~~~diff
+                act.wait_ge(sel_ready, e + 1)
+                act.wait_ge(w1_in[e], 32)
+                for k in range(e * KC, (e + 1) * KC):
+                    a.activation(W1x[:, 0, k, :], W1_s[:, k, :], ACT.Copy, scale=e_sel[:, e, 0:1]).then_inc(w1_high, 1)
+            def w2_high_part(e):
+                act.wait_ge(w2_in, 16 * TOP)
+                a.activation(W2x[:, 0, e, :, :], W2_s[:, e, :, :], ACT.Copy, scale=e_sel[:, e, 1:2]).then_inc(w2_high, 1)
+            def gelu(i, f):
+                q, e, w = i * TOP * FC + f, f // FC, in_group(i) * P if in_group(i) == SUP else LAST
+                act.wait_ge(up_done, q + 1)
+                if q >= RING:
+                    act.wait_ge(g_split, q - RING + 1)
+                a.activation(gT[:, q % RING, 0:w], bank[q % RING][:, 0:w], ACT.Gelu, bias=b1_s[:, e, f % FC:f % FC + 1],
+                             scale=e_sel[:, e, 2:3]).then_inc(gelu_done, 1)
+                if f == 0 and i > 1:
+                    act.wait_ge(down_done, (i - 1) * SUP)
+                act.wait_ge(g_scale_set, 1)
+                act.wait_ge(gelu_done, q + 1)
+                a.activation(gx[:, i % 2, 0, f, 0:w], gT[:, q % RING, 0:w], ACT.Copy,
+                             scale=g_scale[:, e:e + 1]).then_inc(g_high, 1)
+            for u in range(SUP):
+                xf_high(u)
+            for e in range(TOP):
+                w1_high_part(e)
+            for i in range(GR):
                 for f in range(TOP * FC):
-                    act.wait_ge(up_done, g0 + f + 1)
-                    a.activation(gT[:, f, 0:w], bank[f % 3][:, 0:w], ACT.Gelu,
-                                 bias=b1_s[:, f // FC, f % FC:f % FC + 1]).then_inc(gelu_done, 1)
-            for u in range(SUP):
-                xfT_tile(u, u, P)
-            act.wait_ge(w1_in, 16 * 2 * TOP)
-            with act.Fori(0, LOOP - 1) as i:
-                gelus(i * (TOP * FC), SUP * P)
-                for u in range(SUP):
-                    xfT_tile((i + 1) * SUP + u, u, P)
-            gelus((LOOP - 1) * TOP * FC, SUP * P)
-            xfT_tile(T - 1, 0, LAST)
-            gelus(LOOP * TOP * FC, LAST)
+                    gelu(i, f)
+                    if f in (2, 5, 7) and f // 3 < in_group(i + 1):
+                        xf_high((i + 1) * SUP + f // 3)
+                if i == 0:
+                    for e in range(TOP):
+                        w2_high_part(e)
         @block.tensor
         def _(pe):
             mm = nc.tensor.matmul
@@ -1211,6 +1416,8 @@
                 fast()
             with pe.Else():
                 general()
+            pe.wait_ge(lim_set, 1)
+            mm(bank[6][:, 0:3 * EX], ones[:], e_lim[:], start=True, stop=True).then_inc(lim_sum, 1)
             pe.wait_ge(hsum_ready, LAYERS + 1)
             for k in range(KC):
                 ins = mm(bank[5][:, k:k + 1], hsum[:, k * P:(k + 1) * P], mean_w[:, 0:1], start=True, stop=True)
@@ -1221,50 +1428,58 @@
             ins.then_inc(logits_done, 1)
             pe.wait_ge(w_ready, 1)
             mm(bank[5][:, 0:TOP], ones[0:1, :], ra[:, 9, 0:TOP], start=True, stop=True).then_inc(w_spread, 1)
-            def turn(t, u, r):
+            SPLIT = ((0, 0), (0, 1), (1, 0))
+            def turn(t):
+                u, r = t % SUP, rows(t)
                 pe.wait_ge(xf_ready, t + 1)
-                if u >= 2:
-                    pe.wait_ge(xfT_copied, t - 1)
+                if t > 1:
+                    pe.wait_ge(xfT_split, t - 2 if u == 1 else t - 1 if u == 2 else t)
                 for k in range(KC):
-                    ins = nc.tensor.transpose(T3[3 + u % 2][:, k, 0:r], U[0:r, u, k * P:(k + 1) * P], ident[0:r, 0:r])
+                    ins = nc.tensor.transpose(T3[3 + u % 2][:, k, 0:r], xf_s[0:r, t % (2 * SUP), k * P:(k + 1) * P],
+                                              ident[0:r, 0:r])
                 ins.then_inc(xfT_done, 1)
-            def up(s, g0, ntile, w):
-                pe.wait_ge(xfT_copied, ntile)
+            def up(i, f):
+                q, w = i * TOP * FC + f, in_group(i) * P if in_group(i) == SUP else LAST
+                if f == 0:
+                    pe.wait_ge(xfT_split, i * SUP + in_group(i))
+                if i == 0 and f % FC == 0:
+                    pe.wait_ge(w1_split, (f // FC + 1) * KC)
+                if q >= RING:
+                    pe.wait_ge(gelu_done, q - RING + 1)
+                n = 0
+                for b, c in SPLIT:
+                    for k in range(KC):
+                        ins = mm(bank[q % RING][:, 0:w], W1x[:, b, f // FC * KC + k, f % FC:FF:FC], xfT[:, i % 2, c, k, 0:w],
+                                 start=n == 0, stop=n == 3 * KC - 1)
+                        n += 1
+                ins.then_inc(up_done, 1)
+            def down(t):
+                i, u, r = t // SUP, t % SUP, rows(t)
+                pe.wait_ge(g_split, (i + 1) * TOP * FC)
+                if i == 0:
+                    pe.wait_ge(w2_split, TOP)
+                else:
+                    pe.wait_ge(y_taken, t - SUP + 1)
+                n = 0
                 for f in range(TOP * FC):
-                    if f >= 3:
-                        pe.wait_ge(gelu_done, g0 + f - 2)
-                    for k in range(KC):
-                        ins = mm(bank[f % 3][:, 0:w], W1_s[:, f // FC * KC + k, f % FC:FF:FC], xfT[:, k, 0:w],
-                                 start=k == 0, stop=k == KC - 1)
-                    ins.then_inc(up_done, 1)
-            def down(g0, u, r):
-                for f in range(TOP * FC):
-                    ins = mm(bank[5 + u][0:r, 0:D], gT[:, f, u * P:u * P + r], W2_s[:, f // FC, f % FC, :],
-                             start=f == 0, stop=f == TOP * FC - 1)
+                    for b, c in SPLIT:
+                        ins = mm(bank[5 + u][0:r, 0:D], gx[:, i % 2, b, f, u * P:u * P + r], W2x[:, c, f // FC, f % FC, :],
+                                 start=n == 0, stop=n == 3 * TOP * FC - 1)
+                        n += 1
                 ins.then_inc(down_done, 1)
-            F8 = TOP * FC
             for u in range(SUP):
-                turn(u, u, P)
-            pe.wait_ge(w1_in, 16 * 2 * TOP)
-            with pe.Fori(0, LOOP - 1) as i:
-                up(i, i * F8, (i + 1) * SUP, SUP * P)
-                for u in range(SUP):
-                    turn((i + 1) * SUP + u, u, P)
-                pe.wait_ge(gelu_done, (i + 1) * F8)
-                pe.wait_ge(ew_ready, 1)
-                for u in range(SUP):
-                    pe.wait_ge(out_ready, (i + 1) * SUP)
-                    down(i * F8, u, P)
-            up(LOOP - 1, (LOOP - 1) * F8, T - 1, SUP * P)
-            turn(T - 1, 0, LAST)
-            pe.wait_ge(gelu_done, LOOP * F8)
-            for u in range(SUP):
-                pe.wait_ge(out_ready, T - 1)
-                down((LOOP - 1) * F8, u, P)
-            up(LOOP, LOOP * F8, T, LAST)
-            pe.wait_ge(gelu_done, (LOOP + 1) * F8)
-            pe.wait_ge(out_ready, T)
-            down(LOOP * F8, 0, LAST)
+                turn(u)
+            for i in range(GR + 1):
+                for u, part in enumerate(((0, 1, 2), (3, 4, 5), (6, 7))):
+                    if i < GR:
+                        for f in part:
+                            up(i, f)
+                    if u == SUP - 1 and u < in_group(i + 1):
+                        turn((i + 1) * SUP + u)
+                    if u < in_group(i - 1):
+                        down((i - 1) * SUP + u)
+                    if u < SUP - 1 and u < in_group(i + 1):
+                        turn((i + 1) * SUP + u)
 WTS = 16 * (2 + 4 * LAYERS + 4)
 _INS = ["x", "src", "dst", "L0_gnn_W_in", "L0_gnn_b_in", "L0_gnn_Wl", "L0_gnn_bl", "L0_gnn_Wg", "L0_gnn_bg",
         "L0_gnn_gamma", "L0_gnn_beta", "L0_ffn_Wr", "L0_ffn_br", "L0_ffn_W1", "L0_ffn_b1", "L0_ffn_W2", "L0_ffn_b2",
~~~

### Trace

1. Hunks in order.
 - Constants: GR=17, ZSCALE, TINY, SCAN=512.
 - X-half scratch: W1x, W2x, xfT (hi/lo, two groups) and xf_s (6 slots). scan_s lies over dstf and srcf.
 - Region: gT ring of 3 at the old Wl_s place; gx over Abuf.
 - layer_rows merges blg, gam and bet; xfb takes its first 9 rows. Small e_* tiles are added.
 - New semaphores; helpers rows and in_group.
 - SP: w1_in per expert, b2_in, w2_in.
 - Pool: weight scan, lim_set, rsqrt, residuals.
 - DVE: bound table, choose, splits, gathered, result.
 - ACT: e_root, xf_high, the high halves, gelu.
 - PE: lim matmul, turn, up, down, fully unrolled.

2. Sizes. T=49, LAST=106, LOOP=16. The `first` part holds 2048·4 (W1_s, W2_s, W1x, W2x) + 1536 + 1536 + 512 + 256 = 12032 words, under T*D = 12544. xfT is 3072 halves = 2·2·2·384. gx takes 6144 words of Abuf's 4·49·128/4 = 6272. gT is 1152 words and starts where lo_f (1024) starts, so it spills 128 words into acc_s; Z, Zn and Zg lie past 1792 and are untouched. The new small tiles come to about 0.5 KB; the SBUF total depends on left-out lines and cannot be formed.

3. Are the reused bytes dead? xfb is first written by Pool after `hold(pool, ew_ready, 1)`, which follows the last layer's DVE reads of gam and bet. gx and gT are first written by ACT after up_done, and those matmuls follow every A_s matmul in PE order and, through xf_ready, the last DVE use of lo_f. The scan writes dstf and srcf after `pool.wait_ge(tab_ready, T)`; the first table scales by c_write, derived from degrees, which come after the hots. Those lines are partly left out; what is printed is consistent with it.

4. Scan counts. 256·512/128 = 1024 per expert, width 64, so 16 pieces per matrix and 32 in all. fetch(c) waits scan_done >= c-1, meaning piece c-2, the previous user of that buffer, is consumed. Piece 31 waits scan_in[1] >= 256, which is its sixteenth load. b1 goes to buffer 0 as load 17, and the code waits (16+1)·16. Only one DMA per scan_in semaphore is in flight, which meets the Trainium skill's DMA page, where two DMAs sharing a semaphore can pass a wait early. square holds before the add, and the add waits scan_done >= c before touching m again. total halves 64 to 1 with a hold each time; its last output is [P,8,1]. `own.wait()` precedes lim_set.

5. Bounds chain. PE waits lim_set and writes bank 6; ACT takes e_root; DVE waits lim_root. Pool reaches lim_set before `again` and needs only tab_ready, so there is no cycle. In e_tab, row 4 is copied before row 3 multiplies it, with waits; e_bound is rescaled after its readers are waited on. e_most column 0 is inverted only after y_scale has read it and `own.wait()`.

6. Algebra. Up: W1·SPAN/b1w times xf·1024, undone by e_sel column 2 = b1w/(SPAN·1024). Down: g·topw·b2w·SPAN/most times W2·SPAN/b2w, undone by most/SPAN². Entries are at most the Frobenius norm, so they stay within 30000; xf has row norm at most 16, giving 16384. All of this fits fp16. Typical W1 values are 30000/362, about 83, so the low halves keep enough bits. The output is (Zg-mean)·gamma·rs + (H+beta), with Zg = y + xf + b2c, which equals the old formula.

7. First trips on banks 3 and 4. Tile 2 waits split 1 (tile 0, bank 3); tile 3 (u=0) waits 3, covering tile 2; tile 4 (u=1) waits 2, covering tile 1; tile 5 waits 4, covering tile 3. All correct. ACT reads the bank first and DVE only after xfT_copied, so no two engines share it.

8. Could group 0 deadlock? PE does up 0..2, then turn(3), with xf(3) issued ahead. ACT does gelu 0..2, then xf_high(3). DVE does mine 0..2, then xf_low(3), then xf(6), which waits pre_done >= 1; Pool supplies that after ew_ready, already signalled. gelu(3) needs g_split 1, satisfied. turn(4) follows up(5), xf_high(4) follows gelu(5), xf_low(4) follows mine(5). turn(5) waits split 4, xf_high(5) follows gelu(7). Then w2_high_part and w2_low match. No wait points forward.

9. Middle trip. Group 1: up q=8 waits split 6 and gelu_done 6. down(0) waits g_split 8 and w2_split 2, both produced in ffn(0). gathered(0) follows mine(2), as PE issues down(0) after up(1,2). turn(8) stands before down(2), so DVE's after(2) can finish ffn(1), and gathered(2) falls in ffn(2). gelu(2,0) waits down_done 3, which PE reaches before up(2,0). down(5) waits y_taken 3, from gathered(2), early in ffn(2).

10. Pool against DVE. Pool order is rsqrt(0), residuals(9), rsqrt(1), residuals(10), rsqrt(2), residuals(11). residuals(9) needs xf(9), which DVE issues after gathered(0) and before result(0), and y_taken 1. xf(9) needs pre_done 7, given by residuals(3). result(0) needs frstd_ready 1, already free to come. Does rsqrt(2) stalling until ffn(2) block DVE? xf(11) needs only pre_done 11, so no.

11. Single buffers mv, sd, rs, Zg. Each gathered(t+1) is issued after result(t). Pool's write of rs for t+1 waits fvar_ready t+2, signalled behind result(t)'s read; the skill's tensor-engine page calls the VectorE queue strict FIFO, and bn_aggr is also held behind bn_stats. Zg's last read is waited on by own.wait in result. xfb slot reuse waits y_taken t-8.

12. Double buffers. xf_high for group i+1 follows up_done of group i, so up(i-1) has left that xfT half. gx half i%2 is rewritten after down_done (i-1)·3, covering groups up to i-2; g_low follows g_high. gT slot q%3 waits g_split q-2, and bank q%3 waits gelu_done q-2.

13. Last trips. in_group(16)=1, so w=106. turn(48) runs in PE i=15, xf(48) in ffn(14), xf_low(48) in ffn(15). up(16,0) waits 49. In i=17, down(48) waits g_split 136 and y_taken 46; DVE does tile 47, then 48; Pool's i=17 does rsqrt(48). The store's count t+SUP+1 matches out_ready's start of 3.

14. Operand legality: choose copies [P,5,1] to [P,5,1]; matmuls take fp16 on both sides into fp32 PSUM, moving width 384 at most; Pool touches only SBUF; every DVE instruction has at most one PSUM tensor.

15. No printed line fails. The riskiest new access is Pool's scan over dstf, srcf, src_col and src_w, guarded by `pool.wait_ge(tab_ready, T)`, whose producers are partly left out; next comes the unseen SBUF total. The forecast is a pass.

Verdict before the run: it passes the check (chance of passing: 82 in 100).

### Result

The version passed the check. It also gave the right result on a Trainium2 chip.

☆ ☆ ☆ ☆ ☆

** Task brief **
Where a line of the records holds the word "half", copy that line.

** Exercise answer **
 - X-half scratch: W1x, W2x, xfT (hi/lo, two groups) and xf_s (6 slots). scan_s lies over dstf and srcf.
12. Double buffers. xf_high for group i+1 follows up_done of group i, so up(i-1) has left that xfT half. gx half i%2 is rewritten after down_done (i-1)·3, covering groups up to i-2; g_low follows g_high. gT slot q%3 waits g_split q-2, and bank q%3 waits gelu_done q-2.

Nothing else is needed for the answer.